Diálogo con la herencia romana

En total 40 obras, casi todas realizadas en mármol, han sido instaladas al aire libre en el inmenso y otrora mercado de la antigua Roma

El escultor uruguayo Pablo Atchugarry abre este fin de semana en Roma una importante retrospectiva de sus imponentes obras en el sugestivo espacio arqueológico del Mercado de Trajano, en un diálogo libre con dos mil años de arte. ‘Es seguramente la exposición más importante que he realizado en mi vida y me siento honrado', confesó el consagrado artista uruguayo, de 65 años, quien reside en Italia.

En total 40 obras, casi todas realizadas en mármol de Carrara, también en bronce y mármol rosado de Portugal, instaladas al aire libre en el inmenso y otrora mercado de la antigua Roma, con vista al foro imperial y al majestuoso Coliseo, se funden con el paisaje, los nichos, las columnas y formas del fascinante complejo arquitectónico histórico. ‘Aquí hay mármoles que han pasado a ser eternos por la belleza que desvelan.
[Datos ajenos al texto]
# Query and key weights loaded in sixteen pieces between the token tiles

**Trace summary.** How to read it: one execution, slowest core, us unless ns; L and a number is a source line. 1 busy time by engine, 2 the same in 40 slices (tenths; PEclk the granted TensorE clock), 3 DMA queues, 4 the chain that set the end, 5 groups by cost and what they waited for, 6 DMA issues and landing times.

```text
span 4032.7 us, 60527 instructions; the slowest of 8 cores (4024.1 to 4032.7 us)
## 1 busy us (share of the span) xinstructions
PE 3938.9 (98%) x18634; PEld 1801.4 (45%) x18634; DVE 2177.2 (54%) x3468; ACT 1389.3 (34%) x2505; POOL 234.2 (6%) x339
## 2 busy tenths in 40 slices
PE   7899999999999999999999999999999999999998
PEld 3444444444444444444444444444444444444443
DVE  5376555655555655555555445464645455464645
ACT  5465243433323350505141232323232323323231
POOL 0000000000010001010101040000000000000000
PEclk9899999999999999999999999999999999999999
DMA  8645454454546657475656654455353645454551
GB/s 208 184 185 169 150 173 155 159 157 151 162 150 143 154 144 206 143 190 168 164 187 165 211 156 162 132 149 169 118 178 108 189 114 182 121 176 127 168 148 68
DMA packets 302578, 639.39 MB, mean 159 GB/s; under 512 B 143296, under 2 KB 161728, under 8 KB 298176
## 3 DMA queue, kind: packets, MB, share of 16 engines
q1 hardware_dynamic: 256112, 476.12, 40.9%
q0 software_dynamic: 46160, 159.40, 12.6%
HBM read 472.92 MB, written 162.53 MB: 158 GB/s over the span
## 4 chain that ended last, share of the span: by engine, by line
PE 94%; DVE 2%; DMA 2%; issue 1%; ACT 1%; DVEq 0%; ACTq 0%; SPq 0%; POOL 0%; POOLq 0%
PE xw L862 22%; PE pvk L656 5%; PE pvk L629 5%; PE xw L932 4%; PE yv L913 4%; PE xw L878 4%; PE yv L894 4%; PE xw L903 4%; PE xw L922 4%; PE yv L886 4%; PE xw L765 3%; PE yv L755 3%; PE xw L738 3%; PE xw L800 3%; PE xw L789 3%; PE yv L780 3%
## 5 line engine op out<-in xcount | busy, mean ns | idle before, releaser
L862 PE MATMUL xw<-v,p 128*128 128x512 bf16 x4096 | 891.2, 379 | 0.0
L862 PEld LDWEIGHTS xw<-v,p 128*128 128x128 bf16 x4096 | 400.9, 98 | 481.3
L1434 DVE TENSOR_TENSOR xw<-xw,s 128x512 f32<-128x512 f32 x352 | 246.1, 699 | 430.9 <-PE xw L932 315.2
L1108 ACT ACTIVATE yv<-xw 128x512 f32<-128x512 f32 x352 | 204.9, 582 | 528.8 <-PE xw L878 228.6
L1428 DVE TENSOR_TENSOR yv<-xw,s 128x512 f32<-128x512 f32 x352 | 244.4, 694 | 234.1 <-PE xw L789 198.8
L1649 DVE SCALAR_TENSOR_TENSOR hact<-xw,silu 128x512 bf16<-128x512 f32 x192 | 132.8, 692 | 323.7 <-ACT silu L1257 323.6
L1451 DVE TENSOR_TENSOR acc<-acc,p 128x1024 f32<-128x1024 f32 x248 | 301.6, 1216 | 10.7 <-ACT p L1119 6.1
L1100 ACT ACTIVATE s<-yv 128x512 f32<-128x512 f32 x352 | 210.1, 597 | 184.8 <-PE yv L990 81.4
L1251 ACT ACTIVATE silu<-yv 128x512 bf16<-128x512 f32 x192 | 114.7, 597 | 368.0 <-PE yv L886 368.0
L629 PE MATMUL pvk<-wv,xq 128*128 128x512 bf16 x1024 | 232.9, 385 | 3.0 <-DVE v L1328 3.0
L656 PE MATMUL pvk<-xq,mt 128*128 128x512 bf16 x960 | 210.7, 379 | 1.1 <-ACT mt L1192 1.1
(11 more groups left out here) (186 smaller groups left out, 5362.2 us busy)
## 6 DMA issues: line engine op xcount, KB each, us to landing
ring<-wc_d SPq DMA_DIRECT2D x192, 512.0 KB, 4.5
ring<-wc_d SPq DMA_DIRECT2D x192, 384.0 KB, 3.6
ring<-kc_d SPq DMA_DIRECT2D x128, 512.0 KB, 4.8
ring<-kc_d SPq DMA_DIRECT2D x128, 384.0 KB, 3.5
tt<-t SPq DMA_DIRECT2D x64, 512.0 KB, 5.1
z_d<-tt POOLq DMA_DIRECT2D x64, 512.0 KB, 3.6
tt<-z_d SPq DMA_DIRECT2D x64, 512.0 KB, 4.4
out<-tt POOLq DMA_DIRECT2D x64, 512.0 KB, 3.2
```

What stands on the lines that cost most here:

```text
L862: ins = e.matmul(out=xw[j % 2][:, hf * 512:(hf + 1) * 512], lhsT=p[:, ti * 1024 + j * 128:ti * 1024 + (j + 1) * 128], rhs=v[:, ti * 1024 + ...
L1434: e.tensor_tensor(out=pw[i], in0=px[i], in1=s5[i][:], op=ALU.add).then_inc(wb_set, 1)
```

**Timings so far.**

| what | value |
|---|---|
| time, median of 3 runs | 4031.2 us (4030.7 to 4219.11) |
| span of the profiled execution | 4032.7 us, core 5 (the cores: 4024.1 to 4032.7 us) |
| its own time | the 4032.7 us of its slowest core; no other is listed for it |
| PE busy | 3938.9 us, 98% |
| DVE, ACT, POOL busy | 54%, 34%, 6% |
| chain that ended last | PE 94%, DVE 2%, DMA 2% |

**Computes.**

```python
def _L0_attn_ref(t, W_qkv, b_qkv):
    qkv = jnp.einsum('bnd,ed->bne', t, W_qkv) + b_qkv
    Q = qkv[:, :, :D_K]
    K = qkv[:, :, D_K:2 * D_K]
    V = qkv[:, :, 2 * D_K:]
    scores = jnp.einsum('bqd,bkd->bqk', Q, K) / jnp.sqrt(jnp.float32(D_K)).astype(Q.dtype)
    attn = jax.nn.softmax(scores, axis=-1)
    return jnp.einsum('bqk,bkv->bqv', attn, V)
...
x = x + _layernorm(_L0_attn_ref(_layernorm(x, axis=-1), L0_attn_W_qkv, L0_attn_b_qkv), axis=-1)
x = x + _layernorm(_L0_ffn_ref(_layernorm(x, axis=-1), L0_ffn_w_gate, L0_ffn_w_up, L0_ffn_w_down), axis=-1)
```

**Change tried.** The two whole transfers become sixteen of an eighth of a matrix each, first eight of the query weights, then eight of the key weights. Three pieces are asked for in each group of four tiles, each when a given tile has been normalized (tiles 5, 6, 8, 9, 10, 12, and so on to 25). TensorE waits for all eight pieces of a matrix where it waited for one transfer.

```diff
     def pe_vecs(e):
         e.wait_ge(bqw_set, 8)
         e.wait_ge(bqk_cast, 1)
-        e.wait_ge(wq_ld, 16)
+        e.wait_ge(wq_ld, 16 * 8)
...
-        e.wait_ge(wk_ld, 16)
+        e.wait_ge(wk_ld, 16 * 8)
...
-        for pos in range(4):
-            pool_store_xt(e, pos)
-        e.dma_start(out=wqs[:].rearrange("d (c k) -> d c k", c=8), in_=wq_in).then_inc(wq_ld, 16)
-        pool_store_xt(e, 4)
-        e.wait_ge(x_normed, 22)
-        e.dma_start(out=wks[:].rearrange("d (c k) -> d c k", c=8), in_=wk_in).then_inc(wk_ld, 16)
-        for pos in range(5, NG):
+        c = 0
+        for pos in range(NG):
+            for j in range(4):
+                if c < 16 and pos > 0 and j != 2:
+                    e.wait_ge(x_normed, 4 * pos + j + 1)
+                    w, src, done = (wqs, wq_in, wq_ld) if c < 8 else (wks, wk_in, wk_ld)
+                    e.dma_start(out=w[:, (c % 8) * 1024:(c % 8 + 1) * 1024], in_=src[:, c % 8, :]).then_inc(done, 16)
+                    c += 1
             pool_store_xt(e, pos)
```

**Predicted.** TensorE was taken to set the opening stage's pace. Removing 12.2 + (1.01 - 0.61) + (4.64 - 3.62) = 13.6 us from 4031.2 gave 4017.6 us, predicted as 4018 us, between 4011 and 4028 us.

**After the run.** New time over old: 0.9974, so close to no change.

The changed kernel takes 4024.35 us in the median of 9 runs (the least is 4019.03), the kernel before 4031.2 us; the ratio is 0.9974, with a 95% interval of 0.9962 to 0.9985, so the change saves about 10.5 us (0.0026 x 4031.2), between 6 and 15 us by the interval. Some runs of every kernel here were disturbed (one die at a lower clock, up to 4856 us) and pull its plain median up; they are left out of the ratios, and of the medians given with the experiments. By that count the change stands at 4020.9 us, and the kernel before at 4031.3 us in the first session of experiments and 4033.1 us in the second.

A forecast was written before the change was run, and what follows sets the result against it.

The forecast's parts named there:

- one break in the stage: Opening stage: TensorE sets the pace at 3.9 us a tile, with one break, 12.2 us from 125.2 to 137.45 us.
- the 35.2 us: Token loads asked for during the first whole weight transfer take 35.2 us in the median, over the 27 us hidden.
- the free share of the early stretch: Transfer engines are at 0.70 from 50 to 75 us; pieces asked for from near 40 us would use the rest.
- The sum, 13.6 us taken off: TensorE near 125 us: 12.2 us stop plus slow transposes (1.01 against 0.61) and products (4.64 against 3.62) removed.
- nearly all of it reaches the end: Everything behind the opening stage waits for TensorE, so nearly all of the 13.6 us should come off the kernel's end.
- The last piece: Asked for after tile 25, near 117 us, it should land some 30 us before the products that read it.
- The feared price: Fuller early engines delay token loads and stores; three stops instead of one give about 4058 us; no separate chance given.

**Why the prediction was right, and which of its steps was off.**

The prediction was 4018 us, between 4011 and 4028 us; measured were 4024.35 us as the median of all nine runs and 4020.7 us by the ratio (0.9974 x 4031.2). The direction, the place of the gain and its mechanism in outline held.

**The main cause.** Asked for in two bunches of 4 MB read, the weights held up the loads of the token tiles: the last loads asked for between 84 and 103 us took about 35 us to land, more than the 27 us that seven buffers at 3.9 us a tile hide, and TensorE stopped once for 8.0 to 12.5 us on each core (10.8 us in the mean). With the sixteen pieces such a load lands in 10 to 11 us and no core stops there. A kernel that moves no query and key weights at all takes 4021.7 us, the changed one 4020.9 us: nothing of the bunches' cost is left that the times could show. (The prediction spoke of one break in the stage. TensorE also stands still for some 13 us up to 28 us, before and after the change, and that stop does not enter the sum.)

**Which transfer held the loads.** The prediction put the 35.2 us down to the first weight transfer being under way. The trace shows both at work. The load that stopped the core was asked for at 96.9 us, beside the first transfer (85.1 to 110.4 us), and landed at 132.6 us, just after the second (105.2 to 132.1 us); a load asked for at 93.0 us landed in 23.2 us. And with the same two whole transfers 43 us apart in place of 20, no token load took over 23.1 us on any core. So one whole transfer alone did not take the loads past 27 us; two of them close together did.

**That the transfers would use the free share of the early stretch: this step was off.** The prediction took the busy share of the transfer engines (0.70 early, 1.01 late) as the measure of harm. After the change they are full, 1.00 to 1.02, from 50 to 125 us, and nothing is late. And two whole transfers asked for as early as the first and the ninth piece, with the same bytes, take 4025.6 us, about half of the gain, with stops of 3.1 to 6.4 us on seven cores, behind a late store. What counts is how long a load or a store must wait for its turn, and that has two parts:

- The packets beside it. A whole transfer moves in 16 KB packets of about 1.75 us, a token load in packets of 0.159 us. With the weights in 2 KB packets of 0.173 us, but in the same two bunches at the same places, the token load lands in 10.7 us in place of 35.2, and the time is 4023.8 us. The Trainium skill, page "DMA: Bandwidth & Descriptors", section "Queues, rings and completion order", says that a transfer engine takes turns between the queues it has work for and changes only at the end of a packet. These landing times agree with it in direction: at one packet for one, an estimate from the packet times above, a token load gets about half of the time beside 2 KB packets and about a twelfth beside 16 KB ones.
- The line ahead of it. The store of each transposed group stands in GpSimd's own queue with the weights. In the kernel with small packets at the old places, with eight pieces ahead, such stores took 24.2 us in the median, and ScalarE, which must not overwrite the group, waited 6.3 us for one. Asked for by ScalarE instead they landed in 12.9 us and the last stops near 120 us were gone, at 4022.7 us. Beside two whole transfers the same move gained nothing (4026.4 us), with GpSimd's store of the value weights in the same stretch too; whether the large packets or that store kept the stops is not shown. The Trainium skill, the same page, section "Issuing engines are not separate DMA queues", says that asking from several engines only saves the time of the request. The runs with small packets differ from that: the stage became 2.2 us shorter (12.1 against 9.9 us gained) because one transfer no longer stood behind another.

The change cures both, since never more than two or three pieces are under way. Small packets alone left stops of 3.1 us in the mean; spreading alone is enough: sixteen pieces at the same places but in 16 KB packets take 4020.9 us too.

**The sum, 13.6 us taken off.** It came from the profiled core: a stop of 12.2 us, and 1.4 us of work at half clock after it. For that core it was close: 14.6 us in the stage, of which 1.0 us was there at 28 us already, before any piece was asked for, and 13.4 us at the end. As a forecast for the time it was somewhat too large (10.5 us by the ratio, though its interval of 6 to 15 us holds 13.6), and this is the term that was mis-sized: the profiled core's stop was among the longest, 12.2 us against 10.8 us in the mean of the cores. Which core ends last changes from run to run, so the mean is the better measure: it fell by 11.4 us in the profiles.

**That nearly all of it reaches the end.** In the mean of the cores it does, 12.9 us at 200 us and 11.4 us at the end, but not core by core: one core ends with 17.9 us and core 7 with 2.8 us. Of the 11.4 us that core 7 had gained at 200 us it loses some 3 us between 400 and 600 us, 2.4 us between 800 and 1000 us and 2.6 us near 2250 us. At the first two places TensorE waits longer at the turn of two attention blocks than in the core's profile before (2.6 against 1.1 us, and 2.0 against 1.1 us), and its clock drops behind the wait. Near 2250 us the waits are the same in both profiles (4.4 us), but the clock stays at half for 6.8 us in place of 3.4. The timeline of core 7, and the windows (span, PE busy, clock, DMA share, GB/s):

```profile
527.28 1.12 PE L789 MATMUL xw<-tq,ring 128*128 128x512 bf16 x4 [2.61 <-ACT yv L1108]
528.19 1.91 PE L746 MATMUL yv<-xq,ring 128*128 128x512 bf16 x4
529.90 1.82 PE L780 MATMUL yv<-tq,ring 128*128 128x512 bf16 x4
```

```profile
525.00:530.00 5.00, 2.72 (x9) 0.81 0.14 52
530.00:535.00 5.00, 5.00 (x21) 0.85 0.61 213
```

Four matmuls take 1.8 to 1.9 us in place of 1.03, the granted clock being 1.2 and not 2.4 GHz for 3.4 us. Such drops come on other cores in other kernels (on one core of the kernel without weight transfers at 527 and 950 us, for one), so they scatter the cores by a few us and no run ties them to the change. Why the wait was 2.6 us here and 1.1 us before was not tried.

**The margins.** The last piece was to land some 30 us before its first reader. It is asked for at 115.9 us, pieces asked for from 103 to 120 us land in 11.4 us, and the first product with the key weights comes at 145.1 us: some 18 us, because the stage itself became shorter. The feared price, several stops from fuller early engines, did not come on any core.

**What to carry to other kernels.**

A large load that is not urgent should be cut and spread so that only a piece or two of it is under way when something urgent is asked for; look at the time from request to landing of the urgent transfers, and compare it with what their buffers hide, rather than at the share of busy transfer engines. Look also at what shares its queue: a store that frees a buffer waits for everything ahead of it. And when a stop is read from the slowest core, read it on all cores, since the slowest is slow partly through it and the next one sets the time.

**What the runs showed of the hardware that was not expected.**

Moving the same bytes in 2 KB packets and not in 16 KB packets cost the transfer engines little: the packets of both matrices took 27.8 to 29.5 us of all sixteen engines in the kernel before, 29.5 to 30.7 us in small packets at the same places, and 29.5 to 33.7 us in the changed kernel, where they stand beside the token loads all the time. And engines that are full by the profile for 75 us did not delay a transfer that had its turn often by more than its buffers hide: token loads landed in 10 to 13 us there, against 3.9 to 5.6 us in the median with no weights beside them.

Mármoles eternos en los que parece inspirarse Pablo Atchugarry, cuyas imágenes surgen de líneas esenciales en las que basta un elemento mínimo, un pequeño fragmento, una alusión, un pliegue, para traer a la memoria un peplo griego o una toga romana', explica Claudio Parisi, director de Bienes Culturales de Roma.

El artista vive desde hace 32 años en Lecco, en el norte de Italia. Sus obras valen desde 18 mil dólares hasta 1 millón, y expone 10 esculturas monumentales, realizadas en bloques inmensos de mármol blanco, cuya elegancia y ligereza entronca con las esculturas renacentistas de Miguel Ángel y el barroco de Bernini, para llegar a las líneas esenciales de nuestros días. ‘El amor de Pablo Archugarray por la experimentación y el arte escultórico viene de lejos: detrás han quedado varias décadas de pruebas, reajustes y revisiones, así como un excepcional proceso de investigación', explicó Silvya Irrázabal, secretaria cultural del Instituto Italo Latinoamericano, entre las impulsoras de la exposición y gran conocedora del artista.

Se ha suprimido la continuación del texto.